Supplied entries>
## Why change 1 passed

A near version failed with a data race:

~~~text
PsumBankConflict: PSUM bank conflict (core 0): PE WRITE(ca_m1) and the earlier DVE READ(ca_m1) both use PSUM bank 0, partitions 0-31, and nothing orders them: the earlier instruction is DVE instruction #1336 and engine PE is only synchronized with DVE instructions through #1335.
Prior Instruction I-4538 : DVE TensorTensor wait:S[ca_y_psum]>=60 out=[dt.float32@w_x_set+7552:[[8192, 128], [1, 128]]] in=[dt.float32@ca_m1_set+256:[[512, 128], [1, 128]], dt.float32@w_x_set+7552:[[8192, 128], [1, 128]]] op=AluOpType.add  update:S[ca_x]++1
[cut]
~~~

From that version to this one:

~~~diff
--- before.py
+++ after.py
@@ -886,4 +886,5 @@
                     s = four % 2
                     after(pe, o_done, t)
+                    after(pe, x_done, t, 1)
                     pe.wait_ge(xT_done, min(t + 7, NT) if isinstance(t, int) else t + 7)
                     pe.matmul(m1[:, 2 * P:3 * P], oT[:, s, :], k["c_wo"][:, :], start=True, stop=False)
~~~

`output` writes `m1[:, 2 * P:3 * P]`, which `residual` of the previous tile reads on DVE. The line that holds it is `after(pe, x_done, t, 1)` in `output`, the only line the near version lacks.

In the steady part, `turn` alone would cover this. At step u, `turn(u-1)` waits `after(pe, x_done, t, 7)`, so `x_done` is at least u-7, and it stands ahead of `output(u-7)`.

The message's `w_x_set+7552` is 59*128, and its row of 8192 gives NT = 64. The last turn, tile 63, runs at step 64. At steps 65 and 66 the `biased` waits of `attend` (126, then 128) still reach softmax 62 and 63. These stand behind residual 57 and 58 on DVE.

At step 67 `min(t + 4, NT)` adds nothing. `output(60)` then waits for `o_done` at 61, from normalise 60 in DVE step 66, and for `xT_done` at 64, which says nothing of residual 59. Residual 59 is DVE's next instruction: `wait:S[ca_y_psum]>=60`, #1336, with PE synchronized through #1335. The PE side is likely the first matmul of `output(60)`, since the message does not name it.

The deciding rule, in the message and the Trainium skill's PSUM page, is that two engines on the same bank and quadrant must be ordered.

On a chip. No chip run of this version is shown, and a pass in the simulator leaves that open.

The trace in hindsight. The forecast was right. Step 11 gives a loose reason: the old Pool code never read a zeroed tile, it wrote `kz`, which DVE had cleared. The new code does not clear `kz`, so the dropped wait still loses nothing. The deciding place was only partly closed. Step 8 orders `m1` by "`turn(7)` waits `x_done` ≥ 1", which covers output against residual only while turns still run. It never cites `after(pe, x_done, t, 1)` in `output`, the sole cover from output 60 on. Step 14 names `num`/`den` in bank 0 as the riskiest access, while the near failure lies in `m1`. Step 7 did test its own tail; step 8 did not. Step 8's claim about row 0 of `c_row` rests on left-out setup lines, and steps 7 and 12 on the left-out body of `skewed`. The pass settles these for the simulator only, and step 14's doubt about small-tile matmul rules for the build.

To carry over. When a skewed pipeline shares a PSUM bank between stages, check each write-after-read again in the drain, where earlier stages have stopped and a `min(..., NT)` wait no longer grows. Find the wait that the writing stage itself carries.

--

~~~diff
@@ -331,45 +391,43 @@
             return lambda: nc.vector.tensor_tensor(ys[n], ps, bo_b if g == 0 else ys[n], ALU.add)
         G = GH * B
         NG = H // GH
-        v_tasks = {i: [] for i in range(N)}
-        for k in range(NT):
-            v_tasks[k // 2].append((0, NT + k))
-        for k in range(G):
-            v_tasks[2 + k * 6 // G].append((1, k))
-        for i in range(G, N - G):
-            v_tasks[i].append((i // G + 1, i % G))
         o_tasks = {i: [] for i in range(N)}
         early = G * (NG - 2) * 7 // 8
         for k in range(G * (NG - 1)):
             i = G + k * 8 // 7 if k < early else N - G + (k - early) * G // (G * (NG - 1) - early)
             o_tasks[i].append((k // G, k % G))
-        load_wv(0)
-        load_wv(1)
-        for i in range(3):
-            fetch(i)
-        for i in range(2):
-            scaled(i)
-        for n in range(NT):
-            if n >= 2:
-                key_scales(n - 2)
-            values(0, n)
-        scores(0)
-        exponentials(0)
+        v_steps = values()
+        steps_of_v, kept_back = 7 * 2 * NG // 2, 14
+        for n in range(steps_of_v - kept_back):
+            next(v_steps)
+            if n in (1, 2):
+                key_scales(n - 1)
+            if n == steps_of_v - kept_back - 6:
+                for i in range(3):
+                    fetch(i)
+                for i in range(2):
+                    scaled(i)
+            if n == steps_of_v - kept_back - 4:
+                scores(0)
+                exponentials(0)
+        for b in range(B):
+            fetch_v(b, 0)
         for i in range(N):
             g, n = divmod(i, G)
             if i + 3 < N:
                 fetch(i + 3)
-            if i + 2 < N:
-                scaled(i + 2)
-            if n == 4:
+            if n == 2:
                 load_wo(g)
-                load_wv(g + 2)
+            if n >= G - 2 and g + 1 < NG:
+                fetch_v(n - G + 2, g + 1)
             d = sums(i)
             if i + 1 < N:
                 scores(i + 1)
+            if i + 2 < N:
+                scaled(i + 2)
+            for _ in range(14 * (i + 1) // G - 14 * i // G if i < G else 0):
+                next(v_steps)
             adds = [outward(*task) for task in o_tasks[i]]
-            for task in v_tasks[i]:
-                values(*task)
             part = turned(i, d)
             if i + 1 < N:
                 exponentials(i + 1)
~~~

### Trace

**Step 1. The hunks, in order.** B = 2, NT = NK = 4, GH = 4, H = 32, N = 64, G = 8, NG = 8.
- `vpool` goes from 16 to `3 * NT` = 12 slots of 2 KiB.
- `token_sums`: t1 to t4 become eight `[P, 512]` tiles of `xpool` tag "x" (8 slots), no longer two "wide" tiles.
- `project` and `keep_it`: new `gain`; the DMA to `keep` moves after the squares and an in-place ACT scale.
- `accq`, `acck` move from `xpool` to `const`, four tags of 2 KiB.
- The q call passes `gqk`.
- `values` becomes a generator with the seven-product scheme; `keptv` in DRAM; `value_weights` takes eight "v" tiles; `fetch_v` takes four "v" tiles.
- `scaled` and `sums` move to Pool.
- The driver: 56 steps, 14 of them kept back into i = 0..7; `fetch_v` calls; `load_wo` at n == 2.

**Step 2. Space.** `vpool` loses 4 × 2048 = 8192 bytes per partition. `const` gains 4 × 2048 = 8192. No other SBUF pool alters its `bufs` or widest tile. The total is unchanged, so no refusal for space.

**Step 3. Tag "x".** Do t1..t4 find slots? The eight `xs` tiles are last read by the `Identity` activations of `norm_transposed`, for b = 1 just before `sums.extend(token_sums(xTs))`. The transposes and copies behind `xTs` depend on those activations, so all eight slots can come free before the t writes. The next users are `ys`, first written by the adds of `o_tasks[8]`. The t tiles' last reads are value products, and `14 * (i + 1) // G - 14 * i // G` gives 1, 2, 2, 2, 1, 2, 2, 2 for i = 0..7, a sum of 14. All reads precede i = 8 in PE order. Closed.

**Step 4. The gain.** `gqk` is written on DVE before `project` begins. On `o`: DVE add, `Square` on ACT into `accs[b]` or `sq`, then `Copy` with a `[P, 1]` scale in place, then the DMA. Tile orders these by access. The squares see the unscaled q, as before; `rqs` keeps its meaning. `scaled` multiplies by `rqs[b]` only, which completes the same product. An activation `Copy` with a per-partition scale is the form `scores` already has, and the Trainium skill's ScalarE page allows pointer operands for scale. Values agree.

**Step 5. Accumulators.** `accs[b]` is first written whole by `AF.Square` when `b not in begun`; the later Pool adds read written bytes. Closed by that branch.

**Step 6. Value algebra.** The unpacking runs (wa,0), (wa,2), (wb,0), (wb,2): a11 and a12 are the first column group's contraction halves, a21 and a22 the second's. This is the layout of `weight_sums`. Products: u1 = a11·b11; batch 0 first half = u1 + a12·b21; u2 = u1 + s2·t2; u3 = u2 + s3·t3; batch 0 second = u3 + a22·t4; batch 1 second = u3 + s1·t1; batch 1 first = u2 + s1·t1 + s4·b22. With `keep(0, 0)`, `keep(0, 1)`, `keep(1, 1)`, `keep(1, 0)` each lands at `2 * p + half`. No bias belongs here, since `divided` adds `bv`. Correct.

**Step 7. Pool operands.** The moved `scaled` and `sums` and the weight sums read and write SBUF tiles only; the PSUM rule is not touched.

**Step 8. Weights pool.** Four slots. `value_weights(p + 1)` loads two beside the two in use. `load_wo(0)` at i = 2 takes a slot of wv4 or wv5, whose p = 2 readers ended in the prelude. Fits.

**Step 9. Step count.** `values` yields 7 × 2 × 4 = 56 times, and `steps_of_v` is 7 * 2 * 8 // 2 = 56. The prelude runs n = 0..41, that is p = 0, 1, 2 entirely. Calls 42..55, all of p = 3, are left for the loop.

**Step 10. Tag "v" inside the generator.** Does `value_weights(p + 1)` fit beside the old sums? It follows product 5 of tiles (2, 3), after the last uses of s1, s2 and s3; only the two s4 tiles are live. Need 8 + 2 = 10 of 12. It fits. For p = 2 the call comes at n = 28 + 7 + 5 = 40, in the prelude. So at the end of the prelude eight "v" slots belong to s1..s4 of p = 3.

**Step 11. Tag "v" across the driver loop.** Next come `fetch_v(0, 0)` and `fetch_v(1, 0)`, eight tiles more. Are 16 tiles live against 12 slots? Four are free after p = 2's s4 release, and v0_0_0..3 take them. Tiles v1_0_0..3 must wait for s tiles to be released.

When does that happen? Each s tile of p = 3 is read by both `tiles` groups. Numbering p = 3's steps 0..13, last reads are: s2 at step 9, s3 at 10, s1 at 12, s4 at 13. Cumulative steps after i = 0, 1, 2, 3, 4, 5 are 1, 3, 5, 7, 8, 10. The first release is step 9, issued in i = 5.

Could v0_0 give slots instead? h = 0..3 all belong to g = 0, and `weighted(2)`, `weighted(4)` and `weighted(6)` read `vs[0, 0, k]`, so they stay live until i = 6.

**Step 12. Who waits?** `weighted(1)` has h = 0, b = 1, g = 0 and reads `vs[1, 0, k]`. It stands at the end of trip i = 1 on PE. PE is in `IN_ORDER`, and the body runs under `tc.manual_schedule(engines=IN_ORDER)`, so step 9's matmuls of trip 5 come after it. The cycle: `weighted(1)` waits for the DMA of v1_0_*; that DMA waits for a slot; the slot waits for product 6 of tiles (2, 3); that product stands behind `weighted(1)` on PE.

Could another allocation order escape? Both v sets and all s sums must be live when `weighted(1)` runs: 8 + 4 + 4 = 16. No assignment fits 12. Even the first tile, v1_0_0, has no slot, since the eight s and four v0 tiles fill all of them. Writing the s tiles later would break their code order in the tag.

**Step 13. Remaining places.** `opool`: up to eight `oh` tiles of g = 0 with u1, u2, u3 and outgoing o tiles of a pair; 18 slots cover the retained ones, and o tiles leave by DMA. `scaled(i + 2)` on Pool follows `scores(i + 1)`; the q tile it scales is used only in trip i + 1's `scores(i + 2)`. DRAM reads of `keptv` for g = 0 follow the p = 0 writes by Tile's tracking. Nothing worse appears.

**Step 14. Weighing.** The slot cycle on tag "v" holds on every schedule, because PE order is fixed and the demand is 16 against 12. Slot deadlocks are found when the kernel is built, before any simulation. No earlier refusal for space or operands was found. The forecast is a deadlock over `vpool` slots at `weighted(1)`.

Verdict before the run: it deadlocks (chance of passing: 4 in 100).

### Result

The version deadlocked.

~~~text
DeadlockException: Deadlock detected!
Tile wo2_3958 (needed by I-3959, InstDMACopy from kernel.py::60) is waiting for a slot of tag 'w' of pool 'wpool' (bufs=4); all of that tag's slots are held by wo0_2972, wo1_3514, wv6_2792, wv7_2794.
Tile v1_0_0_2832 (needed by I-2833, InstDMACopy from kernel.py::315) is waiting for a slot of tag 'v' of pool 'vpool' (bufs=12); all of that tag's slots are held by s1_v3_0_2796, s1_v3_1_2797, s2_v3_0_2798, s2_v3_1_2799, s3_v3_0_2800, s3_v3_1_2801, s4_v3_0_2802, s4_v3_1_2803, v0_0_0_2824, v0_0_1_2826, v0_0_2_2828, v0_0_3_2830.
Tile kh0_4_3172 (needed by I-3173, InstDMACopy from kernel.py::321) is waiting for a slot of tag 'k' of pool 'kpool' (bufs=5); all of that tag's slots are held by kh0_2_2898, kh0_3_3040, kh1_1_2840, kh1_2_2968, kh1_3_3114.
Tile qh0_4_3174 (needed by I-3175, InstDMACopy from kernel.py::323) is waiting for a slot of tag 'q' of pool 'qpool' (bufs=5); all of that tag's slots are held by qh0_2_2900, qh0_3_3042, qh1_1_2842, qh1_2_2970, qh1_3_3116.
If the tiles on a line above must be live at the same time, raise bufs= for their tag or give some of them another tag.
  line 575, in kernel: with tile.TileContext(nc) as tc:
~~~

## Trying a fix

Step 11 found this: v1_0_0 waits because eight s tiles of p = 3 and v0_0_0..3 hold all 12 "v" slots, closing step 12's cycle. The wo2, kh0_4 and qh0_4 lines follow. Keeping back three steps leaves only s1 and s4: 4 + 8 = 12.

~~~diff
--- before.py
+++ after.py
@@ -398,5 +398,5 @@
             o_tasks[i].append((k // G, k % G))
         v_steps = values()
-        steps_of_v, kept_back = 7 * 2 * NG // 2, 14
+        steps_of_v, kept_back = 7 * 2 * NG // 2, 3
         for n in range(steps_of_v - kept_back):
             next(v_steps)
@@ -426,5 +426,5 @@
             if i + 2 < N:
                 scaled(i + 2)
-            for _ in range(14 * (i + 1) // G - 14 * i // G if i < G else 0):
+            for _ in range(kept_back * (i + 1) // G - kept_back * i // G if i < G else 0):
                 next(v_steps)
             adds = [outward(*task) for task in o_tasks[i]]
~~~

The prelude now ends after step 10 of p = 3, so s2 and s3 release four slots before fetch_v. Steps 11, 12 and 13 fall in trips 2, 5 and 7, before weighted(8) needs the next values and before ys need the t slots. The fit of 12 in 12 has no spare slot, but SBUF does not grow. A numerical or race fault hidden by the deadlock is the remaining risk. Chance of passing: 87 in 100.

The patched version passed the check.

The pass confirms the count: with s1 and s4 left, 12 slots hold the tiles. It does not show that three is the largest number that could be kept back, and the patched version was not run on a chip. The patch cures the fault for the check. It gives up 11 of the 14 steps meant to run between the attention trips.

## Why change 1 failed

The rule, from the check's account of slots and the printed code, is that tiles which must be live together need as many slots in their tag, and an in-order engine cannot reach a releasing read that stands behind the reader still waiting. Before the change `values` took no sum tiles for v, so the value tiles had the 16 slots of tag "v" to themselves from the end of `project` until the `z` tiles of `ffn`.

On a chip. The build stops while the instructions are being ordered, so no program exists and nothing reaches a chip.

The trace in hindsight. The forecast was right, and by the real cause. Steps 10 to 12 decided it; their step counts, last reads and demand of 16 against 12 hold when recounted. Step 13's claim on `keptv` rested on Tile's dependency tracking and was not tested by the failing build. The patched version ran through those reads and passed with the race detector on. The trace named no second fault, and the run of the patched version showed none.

Task statement> Precisely the lines between those holding "to be released." and "Nothing worse appears.", inclusive, are to be reproduced from the listing above, with nothing added.

Solution>
**Step 11. Tag "v" across the driver loop.** Next come `fetch_v(0, 0)` and `fetch_v(1, 0)`, eight tiles more. Are 16 tiles live against 12 slots? Four are free after p = 2's s4 release, and v0_0_0..3 take them. Tiles v1_0_0..3 must wait for s tiles to be released.

When does that happen? Each s tile of p = 3 is read by both `tiles` groups. Numbering p = 3's steps 0..13, last reads are: s2 at step 9, s3 at 10, s1 at 12, s4 at 13. Cumulative steps after i = 0, 1, 2, 3, 4, 5 are 1, 3, 5, 7, 8, 10. The first release is step 9, issued in i = 5.

Could v0_0 give slots instead? h = 0..3 all belong to g = 0, and `weighted(2)`, `weighted(4)` and `weighted(6)` read `vs[0, 0, k]`, so they stay live until i = 6.

**Step 12. Who waits?** `weighted(1)` has h = 0, b = 1, g = 0 and reads `vs[1, 0, k]`. It stands at the end of trip i = 1 on PE. PE is in `IN_ORDER`, and the body runs under `tc.manual_schedule(engines=IN_ORDER)`, so step 9's matmuls of trip 5 come after it. The cycle: `weighted(1)` waits for the DMA of v1_0_*; that DMA waits for a slot; the slot waits for product 6 of tiles (2, 3); that product stands behind `weighted(1)` on PE.

Could another allocation order escape? Both v sets and all s sums must be live when `weighted(1)` runs: 8 + 4 + 4 = 16. No assignment fits 12. Even the first tile, v1_0_0, has no slot, since the eight s and four v0 tiles fill all of them. Writing the s tiles later would break their code order in the tag.

**Step 13. Remaining places.** `opool`: up to eight `oh` tiles of g = 0 with u1, u2, u3 and outgoing o tiles of a pair; 18 slots cover the retained ones, and o tiles leave by DMA. `scaled(i + 2)` on Pool follows `scores(i + 1)`; the q tile it scales is used only in trip i + 1's `scores(i + 2)`. DRAM reads of `keptv` for g = 0 follow the p = 0 writes by Tile's tracking. Nothing worse appears.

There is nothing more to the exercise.